Some nice things I’ve missed:

  • Jenn Riley, Musings On RDA, LC Working Group Report, and Various Other Random Things: “For example, the OCLC response touts its FRBR work as testing the WG didn’t realize was happening, but it glosses over the fact that the Work-level clustering and other FRBR-like things OCLC has been doing aren’t true FRBR implementations.”
  • Christine Schwartz, ALA Midwinter: Library of Congress Working Group Report: “Having just been released a few days before, the LC working group’s report, On the Record, was a hot topic at the conference. Rather that walk through this session point by point. I’ll try to pull out some of the highlights of this highly anticipated forum.”
  • Thom Hickey, What People Skip: “Jenny and I have been looking at differences in the WorldCat.org FRBR clustering and the clustering we do here in Research. Ideally we’d like them to be the same, but we keep fussing with ours in Research, so we knew there would be differences.”
  • Mike Simpson, Facets, FRBR, And Bibliographic Data Modeling: “Also for this discussion, ‘FRBR’ means something like, ‘note the fact that the English translation of this Shakespeare compendium, and the German edition, are really just two variant representations of the same thing.’”
  • Jessi M. Librarian, FRBR! Finally!: “Library vendors have struggled with the concept for a long time, and haven’t found a good way to implement the logic to make this happen. The wait is over for libraries! Library Thing for Libraries offers an catalog add-on option that will do exactly what Amazon has been doing for a very long time.”
  • A comment to the above: “Please check out how we do FRBR in AquaBrowser at Carroll County. Search for Scarlet Letter in their catalog and see how the results are already rolled up to show 1 record for 8 versions editions.”
  • Peter Zimmerman, FRBR and Music Recordings: “And although Bryant’s book [Music Librarianship: A Practical Guide ] is getting a little old (the second edition I’m reading was 1985; the first, 1959), I find myself anticipating FRBR.”
  • Karen Schneider, They Tried to Make Me Go to FRBR, I Said No, No, No: “We do NOT need to stop RDA; we need to implement FRBR and get it right, not ‘test; it more; and we do NOT need to do years more of ‘user testing’ to teach us what we already know.”

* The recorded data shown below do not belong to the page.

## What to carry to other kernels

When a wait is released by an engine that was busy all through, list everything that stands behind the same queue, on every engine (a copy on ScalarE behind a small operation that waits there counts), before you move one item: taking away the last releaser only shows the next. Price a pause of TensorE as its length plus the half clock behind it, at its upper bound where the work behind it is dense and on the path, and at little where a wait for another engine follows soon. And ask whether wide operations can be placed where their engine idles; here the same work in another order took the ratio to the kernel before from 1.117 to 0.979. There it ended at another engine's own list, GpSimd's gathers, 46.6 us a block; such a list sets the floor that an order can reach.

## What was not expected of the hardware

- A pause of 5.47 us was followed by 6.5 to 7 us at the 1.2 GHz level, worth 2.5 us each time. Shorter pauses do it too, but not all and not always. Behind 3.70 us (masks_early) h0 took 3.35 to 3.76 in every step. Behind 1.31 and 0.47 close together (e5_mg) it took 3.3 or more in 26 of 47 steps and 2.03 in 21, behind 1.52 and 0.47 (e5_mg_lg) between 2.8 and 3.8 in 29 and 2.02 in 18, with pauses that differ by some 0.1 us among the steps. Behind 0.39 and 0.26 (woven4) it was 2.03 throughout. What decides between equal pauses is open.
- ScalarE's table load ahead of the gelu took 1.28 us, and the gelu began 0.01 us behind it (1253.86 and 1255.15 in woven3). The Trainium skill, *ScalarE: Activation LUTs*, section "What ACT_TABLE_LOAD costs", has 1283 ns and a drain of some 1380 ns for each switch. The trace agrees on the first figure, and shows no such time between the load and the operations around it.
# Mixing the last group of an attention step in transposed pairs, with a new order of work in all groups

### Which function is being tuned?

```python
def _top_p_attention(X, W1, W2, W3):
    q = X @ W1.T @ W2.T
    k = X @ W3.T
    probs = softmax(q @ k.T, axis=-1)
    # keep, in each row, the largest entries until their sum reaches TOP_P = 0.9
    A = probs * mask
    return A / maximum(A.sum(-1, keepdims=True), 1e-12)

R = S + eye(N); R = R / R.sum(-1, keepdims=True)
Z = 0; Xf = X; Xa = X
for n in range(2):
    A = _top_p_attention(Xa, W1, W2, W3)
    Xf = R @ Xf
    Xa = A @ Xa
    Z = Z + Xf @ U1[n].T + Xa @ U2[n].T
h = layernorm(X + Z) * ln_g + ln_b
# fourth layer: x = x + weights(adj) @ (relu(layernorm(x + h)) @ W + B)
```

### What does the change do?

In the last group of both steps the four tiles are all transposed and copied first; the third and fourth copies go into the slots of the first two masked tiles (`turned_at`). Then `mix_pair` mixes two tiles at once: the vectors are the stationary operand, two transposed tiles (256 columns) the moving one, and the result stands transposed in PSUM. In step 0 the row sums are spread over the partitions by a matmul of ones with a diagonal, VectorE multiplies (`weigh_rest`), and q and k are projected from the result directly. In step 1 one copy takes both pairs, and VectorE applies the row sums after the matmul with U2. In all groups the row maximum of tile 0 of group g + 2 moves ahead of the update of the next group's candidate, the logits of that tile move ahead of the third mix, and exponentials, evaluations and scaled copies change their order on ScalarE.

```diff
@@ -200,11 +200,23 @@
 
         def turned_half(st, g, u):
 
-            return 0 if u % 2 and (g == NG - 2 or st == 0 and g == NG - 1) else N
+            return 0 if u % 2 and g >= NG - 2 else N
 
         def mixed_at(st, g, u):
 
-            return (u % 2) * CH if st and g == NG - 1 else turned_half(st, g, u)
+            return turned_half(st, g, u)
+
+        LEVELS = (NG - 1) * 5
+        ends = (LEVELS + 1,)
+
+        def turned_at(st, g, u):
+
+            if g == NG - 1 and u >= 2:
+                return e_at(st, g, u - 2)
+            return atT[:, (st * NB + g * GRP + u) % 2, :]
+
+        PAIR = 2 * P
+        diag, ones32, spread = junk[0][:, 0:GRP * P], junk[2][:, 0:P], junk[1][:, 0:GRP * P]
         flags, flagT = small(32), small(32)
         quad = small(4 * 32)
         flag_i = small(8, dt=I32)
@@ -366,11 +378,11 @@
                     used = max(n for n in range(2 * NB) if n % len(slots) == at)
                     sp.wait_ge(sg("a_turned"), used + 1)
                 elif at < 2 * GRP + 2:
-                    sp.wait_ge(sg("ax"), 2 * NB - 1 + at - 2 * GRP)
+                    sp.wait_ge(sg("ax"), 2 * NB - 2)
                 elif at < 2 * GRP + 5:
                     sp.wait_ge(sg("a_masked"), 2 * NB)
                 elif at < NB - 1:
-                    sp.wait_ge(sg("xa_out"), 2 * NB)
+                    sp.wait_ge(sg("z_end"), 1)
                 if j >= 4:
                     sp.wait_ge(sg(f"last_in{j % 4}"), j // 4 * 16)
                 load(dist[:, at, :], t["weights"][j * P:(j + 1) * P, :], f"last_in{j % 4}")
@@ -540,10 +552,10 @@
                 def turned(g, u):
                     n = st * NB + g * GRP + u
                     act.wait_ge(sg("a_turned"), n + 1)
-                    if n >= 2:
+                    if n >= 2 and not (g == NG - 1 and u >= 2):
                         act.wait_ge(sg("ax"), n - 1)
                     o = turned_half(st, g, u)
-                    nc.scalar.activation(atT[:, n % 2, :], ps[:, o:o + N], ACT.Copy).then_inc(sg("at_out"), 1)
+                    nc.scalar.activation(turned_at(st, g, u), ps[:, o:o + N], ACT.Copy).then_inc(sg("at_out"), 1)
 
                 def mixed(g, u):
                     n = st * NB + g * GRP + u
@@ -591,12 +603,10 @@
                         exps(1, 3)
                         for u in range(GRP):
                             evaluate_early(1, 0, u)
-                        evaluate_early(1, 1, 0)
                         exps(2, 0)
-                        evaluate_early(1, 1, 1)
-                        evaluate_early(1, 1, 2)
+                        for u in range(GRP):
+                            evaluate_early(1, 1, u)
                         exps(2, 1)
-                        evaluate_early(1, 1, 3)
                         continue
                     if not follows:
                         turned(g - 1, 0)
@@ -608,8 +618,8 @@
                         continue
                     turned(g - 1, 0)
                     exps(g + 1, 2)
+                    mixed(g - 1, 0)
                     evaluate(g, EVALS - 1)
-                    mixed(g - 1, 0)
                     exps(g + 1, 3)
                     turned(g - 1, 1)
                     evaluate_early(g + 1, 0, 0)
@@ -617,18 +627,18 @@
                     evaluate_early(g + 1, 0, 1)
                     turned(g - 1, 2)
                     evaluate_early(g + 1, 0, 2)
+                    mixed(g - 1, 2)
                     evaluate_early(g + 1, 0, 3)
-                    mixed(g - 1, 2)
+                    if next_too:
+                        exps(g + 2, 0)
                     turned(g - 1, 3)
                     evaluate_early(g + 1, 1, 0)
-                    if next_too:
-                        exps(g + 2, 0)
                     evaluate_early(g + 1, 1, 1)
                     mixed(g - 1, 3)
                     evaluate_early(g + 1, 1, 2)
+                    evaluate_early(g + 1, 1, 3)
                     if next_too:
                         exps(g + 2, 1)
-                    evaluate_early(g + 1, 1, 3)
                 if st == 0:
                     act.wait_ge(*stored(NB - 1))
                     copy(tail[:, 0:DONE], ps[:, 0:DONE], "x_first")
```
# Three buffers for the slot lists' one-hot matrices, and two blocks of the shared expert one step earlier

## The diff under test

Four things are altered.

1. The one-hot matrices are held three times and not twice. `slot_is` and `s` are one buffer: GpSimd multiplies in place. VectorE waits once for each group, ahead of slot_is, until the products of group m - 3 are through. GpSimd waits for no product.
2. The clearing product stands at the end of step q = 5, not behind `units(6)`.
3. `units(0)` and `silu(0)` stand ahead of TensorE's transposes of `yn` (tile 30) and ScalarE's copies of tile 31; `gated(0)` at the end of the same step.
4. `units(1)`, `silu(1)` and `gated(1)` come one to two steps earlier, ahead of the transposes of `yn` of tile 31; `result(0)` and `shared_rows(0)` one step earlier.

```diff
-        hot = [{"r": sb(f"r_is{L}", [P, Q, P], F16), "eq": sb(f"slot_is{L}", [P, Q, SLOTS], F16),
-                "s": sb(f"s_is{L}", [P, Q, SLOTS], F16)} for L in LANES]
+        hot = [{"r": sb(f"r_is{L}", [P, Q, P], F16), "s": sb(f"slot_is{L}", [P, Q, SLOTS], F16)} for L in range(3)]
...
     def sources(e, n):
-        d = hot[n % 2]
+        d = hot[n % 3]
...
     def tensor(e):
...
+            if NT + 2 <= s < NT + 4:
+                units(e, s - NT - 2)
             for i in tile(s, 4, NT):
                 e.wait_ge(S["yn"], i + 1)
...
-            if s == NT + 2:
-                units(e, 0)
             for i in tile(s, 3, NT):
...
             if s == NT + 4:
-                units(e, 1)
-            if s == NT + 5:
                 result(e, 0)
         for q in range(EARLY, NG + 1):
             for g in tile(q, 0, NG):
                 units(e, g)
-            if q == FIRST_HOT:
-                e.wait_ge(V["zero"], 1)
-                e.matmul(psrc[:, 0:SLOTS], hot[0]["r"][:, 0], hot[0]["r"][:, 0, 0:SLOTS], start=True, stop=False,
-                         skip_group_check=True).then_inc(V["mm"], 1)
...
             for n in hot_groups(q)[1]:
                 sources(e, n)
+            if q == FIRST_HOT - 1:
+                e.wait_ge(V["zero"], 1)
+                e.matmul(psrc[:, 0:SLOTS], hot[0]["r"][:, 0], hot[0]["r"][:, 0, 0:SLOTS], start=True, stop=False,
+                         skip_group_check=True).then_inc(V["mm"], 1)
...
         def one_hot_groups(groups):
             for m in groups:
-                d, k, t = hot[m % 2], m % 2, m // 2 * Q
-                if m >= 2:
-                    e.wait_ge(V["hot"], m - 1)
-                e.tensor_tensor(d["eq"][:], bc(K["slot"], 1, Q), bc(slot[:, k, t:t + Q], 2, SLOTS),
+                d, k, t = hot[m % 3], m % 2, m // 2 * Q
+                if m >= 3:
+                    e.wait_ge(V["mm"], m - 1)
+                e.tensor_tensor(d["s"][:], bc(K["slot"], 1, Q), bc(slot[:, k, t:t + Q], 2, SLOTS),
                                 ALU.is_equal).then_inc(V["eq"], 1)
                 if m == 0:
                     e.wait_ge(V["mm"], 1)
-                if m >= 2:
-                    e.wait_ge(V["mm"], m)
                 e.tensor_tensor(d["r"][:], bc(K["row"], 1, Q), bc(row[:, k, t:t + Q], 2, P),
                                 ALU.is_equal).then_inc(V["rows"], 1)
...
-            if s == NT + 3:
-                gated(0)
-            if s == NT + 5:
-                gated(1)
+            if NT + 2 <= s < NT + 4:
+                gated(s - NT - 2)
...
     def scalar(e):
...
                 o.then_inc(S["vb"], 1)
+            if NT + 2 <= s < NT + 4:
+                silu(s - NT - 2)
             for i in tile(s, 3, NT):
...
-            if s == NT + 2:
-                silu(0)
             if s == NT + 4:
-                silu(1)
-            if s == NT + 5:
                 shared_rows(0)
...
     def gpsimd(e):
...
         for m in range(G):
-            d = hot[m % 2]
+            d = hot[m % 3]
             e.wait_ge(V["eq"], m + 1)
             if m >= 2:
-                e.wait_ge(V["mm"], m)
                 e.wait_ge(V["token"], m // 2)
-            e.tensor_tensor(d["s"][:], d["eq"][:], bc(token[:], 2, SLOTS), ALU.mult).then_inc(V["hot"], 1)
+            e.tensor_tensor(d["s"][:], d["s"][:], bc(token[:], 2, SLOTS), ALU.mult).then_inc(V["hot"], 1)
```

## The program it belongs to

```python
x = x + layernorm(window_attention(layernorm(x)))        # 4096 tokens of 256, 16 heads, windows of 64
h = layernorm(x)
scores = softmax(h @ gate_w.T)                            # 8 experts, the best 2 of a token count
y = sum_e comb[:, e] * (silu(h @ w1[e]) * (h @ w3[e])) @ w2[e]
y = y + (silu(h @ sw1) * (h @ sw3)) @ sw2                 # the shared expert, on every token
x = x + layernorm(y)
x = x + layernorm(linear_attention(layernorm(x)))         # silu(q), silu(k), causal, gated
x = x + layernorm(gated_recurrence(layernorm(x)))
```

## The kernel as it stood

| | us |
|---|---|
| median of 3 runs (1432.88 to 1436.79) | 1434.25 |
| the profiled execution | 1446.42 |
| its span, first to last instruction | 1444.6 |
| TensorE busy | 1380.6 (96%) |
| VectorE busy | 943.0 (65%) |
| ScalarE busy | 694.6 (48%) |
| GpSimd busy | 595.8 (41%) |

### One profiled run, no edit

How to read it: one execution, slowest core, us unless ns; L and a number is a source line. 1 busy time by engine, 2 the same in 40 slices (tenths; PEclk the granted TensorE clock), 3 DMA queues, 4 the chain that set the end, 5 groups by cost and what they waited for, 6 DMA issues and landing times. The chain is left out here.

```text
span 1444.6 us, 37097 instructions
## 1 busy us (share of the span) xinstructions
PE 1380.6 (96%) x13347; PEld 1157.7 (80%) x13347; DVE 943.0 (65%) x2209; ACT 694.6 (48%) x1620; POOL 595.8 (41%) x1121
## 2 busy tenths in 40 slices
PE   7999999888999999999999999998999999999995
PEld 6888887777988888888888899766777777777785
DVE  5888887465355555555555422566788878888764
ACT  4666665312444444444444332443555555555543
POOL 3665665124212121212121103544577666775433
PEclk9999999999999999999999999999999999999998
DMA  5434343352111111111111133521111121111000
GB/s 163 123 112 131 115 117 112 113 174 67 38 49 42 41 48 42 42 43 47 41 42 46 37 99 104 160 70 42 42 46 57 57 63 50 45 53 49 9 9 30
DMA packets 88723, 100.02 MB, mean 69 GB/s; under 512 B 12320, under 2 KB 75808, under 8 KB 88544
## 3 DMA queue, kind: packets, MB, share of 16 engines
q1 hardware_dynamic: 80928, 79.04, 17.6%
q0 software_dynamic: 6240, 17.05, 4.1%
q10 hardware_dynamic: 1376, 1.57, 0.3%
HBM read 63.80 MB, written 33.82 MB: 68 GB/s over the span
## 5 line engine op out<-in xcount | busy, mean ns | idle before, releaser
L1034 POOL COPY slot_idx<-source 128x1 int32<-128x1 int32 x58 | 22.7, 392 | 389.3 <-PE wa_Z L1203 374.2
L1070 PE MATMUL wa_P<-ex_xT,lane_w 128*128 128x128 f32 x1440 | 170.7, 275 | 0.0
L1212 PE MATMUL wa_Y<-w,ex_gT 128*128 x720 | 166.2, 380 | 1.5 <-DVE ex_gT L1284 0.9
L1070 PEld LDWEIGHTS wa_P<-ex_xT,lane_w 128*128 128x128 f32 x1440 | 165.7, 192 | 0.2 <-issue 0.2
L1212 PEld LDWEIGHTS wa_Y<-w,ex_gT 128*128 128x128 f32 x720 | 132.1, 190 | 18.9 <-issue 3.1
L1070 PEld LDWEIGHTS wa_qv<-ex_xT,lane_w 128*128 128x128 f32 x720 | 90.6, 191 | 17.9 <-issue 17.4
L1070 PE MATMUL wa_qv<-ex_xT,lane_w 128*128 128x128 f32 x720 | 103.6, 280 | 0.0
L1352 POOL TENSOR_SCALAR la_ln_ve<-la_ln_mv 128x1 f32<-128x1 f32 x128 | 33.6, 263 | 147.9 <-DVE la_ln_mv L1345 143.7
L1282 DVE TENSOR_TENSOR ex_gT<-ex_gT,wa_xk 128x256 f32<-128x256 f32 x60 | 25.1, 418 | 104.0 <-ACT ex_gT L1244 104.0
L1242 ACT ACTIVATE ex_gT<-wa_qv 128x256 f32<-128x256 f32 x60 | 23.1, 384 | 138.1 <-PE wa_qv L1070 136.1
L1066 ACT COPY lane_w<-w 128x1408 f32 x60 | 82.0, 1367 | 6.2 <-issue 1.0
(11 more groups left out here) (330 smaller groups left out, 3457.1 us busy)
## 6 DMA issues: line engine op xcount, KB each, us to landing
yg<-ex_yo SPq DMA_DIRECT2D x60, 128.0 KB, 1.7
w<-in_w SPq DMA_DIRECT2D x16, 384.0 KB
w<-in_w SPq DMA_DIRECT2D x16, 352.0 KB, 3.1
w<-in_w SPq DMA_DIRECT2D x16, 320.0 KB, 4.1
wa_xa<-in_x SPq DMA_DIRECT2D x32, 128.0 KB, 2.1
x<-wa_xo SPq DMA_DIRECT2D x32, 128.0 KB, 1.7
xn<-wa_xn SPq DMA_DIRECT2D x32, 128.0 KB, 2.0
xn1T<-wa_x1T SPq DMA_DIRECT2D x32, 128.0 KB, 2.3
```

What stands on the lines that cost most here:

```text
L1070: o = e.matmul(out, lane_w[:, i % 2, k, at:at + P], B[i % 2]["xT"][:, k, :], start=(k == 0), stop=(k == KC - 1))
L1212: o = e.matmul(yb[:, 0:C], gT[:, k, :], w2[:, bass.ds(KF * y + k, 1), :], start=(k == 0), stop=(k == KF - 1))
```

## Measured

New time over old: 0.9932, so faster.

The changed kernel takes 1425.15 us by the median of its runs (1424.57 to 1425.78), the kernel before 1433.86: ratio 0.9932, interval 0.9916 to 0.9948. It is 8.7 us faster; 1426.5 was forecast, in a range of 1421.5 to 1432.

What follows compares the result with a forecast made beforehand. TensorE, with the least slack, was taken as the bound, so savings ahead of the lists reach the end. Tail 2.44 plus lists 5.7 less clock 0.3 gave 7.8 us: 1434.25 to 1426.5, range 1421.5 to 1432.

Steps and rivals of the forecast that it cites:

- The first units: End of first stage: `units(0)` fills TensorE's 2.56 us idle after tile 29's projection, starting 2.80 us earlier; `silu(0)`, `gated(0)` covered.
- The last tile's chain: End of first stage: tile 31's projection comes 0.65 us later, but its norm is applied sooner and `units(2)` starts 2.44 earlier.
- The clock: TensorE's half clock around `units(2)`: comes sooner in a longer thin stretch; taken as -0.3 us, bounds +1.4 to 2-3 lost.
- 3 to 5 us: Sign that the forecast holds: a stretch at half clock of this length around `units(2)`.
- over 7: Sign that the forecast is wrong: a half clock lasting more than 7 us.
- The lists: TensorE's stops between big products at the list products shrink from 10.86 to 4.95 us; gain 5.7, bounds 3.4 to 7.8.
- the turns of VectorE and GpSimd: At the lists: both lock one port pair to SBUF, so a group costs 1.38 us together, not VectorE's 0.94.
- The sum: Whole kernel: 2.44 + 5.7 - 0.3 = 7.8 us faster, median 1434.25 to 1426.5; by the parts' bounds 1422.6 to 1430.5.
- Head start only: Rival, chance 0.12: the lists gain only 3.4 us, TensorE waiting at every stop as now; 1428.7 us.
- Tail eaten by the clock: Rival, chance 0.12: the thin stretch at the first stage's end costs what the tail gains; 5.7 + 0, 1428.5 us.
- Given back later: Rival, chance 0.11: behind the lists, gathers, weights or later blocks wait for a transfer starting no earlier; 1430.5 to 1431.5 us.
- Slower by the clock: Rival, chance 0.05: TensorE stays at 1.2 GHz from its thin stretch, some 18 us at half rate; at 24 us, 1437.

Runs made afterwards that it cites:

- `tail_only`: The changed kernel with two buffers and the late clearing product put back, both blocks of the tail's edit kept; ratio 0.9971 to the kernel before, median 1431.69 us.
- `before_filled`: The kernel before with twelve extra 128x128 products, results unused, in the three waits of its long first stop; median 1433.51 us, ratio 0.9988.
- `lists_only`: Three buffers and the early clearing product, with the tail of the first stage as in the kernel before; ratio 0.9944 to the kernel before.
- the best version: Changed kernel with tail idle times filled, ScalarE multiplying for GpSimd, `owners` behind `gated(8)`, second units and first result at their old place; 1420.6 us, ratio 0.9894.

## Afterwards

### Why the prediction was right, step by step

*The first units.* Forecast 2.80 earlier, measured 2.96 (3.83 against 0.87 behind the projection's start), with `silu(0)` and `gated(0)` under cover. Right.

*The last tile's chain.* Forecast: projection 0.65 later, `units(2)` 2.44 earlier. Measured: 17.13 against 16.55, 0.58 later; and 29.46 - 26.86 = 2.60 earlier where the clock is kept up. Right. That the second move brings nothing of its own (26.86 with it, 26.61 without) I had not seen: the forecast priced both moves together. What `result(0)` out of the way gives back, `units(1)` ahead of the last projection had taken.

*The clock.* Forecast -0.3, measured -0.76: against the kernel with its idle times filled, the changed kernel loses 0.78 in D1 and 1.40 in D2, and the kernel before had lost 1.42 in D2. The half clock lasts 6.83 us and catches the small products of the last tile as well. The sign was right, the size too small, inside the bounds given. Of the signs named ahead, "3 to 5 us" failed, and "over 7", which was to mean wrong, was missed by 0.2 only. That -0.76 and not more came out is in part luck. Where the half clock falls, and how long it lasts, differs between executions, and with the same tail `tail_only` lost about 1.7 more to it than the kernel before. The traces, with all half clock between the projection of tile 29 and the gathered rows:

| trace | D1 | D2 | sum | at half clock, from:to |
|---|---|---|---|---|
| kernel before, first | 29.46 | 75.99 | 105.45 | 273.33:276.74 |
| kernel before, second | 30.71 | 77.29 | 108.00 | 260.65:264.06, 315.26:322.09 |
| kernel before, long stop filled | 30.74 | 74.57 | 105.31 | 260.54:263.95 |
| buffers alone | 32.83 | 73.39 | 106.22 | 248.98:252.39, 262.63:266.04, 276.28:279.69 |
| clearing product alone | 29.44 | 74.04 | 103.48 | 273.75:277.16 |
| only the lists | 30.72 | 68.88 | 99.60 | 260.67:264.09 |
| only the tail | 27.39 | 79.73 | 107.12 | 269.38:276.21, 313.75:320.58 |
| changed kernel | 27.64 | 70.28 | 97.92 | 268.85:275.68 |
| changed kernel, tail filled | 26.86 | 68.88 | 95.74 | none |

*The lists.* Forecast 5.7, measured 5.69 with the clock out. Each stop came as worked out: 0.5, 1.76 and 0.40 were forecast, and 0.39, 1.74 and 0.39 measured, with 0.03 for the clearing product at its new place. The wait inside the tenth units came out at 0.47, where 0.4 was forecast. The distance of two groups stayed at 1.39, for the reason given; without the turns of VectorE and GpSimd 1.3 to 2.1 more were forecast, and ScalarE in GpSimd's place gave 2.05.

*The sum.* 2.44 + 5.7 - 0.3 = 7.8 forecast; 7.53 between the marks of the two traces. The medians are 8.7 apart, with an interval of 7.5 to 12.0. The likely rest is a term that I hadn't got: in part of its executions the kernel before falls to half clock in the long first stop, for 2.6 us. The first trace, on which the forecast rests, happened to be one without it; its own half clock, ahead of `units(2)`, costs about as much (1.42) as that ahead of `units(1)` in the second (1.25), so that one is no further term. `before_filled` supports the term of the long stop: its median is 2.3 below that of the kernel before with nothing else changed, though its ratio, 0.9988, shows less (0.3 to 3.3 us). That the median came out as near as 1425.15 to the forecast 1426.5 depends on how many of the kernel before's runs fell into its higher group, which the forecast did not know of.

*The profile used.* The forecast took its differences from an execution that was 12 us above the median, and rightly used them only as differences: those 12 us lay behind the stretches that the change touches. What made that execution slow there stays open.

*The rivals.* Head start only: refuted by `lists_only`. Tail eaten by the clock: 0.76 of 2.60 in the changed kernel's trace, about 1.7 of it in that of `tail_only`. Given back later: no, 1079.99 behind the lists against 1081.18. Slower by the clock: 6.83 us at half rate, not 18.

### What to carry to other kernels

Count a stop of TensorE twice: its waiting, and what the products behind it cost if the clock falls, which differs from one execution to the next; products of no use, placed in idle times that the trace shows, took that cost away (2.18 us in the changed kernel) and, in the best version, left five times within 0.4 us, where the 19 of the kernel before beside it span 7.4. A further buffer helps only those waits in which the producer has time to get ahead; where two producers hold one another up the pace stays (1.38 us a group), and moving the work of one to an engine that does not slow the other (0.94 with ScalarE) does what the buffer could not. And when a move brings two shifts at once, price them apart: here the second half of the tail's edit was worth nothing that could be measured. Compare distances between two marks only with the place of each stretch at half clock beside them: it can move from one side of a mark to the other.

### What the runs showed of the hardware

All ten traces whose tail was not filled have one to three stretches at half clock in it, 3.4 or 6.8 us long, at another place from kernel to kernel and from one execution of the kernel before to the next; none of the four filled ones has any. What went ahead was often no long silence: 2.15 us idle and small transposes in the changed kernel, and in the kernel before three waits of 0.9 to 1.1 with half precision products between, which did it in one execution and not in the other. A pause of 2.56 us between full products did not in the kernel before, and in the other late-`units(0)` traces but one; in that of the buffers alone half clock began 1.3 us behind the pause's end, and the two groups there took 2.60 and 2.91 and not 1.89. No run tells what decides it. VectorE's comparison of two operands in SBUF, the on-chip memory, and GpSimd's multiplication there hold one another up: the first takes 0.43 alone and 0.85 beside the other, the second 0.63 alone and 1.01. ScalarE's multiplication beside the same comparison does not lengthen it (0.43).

  • Dan Chudnov, WoGroFuBiCo Doesn’t Go Far Enough: “… until such time as we have been able to catch up on all of our other obligations and professional responsibilities and newly devote the full and complete community attention each of these critical developments vital to the future of our entire profession deserves. And testing, lots of testing, too, we can’t forget that (see 4.2.1 below).”